(Saved data entries)
______
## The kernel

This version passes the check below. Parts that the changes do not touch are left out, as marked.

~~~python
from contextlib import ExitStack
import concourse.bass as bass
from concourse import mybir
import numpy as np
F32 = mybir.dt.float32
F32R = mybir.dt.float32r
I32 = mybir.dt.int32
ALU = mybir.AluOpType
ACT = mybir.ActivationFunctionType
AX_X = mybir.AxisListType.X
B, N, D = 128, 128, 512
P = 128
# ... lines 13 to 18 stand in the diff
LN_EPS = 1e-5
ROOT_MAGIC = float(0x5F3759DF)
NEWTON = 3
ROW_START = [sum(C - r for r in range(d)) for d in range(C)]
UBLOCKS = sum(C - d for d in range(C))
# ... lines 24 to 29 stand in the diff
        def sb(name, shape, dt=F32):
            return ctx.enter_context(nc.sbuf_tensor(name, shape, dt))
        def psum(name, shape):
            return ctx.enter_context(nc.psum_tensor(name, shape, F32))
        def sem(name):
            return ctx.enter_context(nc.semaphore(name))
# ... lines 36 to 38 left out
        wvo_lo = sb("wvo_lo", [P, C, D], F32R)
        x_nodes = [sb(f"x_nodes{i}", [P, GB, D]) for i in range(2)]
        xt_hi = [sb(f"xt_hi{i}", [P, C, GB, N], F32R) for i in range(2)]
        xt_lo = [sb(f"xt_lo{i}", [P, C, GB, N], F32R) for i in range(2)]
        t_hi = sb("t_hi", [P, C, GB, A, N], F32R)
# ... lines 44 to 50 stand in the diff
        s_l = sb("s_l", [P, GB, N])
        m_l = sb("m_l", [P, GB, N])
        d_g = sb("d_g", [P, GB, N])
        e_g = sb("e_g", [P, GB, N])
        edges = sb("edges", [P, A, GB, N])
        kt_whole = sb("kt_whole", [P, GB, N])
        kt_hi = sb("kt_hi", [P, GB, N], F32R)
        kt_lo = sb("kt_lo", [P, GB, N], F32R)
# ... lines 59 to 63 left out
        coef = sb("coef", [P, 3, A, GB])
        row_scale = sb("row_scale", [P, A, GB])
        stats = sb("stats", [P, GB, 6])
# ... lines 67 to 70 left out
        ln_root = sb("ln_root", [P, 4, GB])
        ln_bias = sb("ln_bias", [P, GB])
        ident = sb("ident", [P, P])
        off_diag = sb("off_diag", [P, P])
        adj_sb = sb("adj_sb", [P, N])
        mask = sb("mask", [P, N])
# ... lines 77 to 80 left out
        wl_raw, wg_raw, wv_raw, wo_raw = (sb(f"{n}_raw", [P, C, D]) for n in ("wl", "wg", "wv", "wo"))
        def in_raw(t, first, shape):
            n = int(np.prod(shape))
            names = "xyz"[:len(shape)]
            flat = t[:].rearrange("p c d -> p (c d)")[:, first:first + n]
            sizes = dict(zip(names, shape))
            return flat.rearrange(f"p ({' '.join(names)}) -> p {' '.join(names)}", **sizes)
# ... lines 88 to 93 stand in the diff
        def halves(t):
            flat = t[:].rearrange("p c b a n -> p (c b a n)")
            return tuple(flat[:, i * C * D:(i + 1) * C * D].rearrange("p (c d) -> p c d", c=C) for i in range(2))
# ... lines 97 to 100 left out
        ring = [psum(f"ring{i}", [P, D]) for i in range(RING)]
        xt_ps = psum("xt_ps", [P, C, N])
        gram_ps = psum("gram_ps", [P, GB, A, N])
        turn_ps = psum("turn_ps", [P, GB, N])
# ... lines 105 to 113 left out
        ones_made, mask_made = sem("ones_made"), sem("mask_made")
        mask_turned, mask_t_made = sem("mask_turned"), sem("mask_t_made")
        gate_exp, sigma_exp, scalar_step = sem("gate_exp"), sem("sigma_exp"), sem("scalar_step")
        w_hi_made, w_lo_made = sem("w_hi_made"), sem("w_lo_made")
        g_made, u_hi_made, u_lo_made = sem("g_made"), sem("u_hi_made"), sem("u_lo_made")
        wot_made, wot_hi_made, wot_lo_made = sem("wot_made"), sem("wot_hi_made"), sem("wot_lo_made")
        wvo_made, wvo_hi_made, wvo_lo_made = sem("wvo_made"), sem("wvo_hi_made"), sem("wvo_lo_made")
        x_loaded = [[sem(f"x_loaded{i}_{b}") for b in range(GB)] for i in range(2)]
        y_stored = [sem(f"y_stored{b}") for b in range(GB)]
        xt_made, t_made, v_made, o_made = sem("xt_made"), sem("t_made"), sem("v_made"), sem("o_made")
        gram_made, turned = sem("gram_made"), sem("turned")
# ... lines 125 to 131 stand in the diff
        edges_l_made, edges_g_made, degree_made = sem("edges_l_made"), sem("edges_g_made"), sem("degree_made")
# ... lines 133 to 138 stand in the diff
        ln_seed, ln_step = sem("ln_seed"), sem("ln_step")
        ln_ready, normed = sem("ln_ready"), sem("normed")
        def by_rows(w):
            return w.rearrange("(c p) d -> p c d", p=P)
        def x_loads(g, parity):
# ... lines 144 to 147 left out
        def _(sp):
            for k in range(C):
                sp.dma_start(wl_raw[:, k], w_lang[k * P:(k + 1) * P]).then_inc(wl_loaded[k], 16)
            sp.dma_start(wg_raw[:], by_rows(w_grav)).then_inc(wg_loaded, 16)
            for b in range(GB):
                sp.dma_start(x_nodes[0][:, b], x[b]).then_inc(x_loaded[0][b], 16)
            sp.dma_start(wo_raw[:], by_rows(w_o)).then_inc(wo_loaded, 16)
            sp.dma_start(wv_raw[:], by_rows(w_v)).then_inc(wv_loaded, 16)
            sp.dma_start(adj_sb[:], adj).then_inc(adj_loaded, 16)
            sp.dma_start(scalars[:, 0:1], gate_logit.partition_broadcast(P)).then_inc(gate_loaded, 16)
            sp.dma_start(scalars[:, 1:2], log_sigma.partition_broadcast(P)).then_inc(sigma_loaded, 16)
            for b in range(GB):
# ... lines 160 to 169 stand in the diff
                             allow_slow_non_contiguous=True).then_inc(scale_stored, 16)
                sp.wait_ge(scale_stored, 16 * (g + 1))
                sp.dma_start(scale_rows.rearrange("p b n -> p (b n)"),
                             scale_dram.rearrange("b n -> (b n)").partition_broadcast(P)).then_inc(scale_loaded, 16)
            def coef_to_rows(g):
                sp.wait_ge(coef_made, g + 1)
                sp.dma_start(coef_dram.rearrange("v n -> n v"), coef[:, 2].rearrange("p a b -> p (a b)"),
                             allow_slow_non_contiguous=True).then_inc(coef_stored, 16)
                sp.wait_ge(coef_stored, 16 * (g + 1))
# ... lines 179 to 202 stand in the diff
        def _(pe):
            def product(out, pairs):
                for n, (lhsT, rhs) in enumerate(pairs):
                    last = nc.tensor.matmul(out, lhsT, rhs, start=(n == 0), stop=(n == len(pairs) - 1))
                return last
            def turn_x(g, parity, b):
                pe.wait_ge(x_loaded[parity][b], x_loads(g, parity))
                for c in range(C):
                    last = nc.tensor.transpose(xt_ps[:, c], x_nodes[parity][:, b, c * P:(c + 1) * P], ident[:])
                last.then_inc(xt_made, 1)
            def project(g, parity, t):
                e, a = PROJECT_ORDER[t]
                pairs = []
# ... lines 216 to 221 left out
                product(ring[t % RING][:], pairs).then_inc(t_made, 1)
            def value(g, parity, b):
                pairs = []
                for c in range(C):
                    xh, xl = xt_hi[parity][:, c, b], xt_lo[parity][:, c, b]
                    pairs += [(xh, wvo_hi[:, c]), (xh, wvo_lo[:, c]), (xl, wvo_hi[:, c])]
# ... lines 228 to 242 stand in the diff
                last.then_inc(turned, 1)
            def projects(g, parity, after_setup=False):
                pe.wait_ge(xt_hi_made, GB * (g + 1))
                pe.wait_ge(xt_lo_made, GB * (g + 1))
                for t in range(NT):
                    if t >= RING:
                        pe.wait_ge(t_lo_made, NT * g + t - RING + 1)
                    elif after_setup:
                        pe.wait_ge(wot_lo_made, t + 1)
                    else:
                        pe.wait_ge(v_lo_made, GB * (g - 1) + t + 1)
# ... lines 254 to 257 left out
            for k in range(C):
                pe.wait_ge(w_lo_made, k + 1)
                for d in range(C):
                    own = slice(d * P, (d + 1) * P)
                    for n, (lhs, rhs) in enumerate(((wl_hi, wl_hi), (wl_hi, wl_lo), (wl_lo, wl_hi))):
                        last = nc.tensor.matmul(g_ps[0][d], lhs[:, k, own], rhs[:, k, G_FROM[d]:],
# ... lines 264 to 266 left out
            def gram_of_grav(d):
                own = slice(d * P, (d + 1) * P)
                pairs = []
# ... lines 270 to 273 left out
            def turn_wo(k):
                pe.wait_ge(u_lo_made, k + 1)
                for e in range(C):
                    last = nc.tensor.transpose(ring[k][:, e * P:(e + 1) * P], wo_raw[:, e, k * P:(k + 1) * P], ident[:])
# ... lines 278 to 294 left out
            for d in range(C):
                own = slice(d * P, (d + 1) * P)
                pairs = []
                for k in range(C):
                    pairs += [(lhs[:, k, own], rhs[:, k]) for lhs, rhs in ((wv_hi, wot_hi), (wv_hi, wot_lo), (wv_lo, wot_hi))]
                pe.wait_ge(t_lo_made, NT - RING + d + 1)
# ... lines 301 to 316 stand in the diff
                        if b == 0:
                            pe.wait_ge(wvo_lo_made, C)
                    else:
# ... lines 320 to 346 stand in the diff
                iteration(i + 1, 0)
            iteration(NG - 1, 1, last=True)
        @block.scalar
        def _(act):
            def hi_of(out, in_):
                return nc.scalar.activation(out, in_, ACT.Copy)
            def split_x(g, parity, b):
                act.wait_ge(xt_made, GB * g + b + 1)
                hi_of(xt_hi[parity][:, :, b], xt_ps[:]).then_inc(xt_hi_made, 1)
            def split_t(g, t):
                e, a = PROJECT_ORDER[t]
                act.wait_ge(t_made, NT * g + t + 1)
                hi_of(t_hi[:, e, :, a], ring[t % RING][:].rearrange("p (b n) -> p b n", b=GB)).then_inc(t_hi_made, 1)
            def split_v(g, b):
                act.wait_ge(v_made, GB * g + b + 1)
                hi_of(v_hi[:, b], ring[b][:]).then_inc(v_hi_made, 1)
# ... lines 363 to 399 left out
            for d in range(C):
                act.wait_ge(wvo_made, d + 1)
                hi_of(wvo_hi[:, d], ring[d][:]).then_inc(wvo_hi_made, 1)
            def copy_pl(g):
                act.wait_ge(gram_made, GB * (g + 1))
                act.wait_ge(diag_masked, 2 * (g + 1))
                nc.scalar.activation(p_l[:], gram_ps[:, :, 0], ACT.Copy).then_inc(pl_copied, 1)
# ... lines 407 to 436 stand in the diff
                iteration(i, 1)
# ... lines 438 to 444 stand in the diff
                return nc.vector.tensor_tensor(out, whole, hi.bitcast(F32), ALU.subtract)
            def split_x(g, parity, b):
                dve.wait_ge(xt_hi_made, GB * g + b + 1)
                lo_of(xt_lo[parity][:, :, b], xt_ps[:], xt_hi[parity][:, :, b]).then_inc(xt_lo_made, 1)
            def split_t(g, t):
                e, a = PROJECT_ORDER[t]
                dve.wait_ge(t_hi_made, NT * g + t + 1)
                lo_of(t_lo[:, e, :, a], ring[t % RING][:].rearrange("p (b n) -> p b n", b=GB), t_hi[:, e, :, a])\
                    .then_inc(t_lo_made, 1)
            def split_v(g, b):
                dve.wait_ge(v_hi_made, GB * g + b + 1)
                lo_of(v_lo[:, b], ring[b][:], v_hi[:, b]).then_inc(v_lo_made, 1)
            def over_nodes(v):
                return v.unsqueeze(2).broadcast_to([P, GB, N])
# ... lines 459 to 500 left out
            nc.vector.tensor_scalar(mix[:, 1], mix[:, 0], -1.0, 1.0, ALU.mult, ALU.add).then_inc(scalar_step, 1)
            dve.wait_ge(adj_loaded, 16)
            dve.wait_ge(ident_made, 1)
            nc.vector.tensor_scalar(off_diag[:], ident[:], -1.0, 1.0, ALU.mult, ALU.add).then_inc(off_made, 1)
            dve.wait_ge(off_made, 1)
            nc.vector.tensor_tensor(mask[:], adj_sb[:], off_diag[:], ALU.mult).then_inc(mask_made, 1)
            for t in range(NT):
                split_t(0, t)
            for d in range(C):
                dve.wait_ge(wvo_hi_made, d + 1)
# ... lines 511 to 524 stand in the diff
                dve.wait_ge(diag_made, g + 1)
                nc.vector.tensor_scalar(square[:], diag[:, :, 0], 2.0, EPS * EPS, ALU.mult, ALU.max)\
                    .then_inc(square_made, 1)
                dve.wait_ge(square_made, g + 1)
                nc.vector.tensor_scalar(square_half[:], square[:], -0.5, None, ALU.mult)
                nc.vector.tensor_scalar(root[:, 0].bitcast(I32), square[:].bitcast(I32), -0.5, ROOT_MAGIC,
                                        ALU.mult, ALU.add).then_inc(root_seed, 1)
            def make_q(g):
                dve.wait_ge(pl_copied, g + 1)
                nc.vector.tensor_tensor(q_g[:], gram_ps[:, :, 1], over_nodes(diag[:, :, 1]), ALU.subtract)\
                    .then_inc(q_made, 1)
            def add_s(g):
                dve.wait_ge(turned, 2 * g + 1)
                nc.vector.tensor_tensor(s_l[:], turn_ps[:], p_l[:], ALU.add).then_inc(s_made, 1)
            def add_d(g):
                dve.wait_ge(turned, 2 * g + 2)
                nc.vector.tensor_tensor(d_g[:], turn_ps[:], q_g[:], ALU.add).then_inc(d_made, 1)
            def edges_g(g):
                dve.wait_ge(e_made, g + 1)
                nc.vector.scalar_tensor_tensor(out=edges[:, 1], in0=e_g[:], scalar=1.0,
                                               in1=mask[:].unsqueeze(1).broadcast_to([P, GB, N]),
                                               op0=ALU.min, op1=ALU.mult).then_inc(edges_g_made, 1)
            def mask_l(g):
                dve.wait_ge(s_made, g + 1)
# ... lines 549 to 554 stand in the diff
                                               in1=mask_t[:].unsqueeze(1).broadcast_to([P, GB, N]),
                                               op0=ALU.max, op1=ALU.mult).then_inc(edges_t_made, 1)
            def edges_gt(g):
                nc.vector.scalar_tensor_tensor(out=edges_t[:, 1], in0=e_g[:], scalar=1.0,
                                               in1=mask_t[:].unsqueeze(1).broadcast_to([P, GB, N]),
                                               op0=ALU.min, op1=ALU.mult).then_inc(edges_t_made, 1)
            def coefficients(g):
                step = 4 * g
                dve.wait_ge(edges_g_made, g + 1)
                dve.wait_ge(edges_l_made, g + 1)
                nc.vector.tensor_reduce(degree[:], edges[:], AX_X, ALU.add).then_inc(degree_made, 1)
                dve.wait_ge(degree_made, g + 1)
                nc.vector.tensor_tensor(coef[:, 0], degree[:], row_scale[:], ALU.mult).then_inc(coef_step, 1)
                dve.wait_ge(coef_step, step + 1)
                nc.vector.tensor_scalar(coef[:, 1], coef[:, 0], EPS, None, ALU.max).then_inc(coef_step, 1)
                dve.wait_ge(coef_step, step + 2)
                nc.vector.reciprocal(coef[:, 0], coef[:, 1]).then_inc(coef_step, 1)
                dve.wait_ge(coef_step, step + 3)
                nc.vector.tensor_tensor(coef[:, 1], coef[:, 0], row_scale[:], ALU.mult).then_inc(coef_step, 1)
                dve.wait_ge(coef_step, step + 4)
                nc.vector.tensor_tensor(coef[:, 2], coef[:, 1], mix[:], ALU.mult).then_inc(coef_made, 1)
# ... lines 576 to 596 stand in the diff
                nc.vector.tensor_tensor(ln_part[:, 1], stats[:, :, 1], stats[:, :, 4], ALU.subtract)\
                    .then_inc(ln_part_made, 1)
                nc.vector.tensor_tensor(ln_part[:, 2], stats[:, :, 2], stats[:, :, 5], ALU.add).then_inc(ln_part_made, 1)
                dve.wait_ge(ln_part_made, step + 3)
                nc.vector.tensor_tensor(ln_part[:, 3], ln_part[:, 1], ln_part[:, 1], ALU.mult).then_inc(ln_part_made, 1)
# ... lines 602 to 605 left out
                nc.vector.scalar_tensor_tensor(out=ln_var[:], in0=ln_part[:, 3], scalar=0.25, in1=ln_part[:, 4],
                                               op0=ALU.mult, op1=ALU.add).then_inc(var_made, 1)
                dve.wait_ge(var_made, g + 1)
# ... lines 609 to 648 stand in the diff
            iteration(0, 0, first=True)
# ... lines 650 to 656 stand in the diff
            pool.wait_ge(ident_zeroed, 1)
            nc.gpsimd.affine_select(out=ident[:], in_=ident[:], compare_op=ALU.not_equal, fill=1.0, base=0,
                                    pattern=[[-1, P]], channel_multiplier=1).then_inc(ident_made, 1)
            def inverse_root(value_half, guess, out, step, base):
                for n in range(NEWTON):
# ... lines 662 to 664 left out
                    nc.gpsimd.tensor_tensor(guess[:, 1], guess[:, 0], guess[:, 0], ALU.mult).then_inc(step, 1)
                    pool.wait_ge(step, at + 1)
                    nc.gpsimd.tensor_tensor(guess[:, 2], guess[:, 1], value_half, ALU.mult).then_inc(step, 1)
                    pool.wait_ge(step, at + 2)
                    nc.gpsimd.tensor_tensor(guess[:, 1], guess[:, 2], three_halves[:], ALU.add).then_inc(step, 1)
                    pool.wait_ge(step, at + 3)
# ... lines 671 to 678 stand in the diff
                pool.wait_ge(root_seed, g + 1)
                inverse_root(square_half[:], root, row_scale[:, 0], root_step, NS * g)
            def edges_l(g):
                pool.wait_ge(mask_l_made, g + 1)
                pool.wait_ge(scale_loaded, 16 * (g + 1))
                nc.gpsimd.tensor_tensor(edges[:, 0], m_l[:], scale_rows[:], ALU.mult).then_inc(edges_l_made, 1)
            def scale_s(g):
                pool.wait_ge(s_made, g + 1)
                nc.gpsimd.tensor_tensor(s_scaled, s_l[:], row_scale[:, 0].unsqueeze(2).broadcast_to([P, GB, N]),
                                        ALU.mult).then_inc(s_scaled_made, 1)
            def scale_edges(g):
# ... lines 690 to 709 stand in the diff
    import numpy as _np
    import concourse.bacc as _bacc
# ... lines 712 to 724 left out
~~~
______
• THE PROBLEM
The expected result is a copy of each line in the records where "None" appears.

• ANSWER BOX
                nc.vector.tensor_scalar(square_half[:], square[:], -0.5, None, ALU.mult)
                nc.vector.tensor_scalar(coef[:, 1], coef[:, 0], EPS, None, ALU.max).then_inc(coef_step, 1)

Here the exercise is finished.